Worum es im Kanada-Pakt geht
Nationale Parlamente haben nur geringe Befugnisse
Was ist CETA und wo stehen die Verhandlungen?
Die EU hat seit 2009 mit Kanada über eine umfassende Wirtschafts- und Handelspartnerschaft (CETA) verhandelt, im September 2014 war man damit fertig. Dann wurde der Text rechtlich geprüft und in alle EU-Sprachen übersetzt, auf Deutsch umfasst er mit Anhang 2286 Seiten.
Kann Österreich CETA noch stoppen? Sind Nachverhandlungen realistisch?
In Kommissionskreisen wundert man sich, weil Österreichs Regierung nie offizielle Einwände gegen CETA eingebracht hat. Jetzt, wo der Text finalisiert ist, sind neue Verhandlungen so gut wie ausgeschlossen. Es wurde ohnehin nachgebessert: Die Kanadier haben den EUWunsch eines neuartigen Schiedgerichtshofs für Investorenklagen akzeptiert.
Beschlossen ist CETA noch nicht: Das geschieht im Rat der 28 EU-Staaten. Dass Österreich da eine Blockade erwirken könnte, ist unwahrscheinlich – man würde wohl überstimmt. Die Unterzeichnung wäre für den EU-Kanada-Gipfel am 27. 10. geplant.
Ab wann tritt CETA in Kraft? Und ab wann wird es vorläufig angewendet?
Zur Anwendung kommen und In-Kraft-Treten – ist das nicht dasselbe? Kurioserweise nein! Der CETA-Vertrag könnte sogar in weiten Teilen gelten, obwohl er nie offiziell in Kraft getreten ist. Die Erklärung: Das EU-Parlament stimmt vermutlich im Dezember 2016 oder Jänner 2017 ab, kann aber nur Ja oder Nein sagen. Gibt es eine Mehrheit dafür, würde CETA vorläufig angewendet. Somit würde der handelsrechtliche Teil, über den die EU im Alleingang bestimmt (Zölle etc.), gelten. Laut Experten betrifft das 90 bis 95 Prozent des Vertrages.
Worüber stimmen die nationalen Parlamente ab?

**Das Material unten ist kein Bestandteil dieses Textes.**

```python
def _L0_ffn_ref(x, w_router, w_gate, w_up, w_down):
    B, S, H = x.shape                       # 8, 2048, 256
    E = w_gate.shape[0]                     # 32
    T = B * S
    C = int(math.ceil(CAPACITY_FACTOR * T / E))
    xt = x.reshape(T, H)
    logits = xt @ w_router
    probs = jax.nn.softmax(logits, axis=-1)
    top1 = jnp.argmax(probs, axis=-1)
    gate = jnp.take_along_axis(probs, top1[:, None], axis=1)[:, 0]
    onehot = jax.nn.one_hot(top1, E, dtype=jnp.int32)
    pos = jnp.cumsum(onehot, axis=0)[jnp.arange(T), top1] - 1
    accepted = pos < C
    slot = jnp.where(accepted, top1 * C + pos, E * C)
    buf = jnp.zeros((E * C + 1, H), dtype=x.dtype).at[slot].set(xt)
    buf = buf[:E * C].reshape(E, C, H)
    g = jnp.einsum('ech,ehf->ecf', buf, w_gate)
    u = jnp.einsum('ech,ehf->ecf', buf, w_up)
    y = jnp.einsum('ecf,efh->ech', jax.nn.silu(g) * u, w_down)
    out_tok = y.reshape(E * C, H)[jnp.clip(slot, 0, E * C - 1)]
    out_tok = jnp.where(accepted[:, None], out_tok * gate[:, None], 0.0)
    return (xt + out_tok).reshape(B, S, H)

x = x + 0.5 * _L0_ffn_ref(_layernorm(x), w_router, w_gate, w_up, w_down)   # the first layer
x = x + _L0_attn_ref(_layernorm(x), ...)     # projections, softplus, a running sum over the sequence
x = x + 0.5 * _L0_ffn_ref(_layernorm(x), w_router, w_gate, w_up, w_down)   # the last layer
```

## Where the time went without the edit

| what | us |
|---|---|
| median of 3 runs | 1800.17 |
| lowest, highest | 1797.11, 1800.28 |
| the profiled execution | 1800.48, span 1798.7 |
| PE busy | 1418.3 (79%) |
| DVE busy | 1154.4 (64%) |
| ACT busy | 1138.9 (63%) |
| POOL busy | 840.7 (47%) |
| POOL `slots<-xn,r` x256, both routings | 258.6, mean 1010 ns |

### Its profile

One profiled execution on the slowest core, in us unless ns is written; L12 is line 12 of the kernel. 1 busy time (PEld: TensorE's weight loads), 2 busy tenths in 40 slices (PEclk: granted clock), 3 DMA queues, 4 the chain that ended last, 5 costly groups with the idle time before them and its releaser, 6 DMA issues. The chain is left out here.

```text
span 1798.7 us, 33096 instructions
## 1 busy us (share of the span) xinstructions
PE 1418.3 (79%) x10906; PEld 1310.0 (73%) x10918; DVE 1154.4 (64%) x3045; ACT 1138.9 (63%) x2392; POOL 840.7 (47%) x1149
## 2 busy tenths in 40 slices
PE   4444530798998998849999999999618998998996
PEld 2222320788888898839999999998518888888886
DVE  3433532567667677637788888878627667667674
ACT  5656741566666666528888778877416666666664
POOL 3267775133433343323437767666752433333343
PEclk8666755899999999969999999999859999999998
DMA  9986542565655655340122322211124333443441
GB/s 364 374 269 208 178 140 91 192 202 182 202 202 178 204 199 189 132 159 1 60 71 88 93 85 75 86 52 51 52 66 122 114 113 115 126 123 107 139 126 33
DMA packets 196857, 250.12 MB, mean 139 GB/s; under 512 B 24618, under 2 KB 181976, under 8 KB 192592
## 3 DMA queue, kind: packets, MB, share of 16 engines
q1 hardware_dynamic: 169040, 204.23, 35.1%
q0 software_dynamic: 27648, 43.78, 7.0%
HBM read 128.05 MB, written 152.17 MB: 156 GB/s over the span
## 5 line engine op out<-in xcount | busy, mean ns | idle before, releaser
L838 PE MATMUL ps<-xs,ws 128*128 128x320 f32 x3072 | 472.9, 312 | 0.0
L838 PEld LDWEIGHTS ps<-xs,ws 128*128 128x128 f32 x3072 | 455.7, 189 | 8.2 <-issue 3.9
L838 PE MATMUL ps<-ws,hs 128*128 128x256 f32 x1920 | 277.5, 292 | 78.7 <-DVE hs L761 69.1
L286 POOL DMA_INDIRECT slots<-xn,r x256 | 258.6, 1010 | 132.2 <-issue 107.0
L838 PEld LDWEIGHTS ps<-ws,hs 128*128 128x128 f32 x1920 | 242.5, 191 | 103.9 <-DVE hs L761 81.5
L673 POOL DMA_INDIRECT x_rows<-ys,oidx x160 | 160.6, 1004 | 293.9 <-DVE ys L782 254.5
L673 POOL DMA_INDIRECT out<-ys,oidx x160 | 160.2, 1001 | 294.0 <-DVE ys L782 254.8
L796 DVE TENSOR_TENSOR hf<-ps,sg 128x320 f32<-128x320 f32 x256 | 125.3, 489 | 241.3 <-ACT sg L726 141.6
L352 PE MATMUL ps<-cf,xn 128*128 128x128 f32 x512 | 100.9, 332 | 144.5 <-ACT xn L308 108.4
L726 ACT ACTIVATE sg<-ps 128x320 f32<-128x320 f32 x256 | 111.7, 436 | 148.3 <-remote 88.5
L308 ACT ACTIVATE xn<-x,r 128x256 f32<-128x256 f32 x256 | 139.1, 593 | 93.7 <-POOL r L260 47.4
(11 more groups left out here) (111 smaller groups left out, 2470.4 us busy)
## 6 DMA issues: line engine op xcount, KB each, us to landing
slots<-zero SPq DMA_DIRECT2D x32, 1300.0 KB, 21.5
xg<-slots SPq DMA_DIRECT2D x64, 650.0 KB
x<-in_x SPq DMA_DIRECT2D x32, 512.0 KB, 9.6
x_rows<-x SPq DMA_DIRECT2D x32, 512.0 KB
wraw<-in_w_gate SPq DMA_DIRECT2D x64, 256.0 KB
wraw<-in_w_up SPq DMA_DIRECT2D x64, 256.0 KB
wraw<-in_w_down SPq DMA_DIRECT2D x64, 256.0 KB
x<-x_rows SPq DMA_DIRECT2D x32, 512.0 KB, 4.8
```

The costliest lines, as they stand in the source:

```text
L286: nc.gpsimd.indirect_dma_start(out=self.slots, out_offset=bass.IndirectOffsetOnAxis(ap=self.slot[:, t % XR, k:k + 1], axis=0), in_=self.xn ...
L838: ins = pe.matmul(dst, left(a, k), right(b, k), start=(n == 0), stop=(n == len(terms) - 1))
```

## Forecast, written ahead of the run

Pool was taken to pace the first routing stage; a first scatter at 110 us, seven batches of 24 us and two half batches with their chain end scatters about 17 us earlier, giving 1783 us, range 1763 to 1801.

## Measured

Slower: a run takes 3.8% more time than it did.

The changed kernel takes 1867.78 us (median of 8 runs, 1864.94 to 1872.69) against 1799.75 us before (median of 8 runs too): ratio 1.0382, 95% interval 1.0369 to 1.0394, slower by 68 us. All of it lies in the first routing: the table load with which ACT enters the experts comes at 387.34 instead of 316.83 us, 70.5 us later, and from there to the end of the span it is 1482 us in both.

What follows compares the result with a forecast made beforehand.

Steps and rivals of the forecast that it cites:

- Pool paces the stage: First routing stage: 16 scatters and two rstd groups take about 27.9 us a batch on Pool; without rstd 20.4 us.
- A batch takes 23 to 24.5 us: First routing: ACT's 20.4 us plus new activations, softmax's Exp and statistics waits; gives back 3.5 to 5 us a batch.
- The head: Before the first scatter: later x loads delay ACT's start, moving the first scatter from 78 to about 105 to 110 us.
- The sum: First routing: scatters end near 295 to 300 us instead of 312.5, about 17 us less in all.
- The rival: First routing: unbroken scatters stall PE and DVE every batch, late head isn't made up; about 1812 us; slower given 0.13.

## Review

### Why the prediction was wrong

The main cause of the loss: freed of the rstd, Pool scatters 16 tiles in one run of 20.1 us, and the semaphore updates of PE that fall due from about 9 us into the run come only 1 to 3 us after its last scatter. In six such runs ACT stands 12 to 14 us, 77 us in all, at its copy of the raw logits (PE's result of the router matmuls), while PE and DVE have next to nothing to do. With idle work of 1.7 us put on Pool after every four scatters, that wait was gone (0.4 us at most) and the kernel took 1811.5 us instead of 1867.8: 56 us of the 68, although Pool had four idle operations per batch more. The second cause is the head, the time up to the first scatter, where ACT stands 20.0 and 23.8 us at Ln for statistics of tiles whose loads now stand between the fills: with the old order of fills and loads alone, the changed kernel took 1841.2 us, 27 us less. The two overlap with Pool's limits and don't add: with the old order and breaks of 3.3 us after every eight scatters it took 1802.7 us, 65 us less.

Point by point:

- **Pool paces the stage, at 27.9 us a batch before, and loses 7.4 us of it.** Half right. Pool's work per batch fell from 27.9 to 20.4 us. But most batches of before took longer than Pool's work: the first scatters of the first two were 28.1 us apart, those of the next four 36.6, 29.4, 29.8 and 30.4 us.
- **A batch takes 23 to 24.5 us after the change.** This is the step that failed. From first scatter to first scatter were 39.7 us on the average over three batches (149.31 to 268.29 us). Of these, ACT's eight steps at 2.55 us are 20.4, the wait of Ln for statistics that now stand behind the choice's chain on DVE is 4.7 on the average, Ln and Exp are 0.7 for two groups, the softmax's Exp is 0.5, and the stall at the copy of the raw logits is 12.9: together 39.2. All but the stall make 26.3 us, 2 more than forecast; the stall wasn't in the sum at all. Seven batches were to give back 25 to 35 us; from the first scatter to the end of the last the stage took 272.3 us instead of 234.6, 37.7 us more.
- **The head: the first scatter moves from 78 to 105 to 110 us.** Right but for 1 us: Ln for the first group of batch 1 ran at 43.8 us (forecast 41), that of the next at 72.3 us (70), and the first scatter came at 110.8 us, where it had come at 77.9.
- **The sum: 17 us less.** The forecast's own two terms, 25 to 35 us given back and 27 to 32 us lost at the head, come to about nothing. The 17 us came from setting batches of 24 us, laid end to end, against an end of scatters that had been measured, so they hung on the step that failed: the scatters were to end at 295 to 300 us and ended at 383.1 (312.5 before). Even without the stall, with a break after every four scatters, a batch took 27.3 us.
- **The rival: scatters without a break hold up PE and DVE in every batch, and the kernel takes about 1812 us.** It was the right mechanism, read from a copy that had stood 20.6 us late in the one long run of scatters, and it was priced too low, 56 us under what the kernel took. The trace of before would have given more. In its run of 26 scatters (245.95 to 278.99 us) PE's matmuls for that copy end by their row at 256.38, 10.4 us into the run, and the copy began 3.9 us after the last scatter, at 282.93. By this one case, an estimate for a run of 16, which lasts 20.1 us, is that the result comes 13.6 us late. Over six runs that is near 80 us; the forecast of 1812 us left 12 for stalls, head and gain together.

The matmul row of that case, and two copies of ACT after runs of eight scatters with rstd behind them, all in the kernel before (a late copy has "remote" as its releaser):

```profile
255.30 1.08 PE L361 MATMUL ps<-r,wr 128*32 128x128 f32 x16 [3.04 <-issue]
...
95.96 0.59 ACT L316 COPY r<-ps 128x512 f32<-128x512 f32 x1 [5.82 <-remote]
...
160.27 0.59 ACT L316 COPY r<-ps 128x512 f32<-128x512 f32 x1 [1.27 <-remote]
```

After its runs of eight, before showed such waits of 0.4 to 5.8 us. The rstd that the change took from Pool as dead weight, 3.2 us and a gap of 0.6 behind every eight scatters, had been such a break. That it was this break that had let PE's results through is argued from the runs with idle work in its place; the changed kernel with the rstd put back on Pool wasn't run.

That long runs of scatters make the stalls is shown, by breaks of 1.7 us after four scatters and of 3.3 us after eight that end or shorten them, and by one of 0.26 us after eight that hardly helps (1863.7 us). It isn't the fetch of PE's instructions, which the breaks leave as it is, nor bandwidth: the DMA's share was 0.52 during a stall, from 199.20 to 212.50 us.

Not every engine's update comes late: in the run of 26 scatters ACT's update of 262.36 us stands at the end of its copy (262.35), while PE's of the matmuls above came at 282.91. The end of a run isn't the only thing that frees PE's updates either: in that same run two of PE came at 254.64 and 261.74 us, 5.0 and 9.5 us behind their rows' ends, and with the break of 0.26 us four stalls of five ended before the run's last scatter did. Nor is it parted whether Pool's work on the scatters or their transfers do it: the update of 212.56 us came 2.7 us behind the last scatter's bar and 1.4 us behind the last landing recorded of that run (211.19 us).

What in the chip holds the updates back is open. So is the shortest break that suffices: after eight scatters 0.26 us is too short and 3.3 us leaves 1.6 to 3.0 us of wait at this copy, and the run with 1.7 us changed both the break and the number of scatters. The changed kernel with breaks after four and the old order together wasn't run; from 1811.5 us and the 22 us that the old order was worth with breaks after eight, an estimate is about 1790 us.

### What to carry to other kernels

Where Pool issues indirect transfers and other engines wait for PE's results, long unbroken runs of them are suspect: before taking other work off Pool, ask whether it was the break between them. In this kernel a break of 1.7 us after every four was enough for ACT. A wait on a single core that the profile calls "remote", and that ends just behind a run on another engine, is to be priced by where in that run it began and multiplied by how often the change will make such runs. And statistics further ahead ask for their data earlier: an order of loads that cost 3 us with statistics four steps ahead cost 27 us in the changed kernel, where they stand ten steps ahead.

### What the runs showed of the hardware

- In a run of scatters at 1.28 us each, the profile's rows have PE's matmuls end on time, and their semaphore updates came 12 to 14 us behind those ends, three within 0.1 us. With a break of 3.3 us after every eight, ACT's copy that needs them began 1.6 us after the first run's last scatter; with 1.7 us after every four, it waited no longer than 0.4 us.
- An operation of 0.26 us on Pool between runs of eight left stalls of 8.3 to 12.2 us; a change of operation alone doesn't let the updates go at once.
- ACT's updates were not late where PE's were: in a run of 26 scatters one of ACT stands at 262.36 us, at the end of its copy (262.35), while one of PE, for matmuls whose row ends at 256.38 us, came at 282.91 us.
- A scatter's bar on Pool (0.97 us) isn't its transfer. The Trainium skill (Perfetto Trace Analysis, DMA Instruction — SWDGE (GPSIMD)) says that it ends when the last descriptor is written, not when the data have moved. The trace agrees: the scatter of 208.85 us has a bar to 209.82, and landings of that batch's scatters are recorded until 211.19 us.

Nach einem kurzen, aber heftigen Streit im Juli ist geklärt: CETA gilt als „gemischtes Abkommen“, somit stimmen auch die nationalen Parlamente über die übrigen Teile ab. Welche das sind, ist aber offen. Klären soll das ein Urteil des Europäischen Gerichtshofs zum EU-SingapurVertrag, das bis Jahresende erwartet wird. Als Ganzes wäre CETA erst in Kraft, sobald die Parlamente aller 28 EU-Staaten Ja gesagt haben.
Was steht in CETA, wo sind die Unterschiede zu TTIP?
Bei TTIP, dem geplanten Abkommen mit den USA, gibt es viele Streitfragen, für die bei CETA Lösungen gefunden wurden. So akzeptiert Kanada 145 geschützte EU-Herkunftsbezeichnungen (wie „Tiroler Speck“). Für sensible Agrargüter wie Milch (Kanada) oder Rindfleisch, Schweinefleisch und Mais (EU) bleibt der Marktzugang beschränkt. Gemeinden müssen ihre Dienstleistungen zwar nicht privatisieren – Kritiker befürchten aber Schlupflöcher. Ebenso sind abstruse Klagen von Konzernen gegen Staaten jetzt praktisch ausgeschlossen, allerdings will die SPÖ, dass die Klagsmöglichkeit ganz fällt.
Kommt mit CETA tatsächlich das USA-Abkommen TTIP durch die Hintertür?
Anlass für diese Befürchtung ist, dass US-Konzerne ihre kanadischen Tochterfirmen für Klagen gegen EUStaaten nützen könnten. Ausgeschlossen ist das nicht, eine Brief kastenfirma in Kanada reicht dazu aber nicht.
Was müsste passieren, um die TTIP-Verhandlungen mit den USA zu stoppen?
Dazu würde es einen einstimmigen Beschluss aller 28 EU-Mitgliedstaaten brauchen. Das ist derzeit noch illusorisch, denn einige Länder wollen TTIP unbedingt.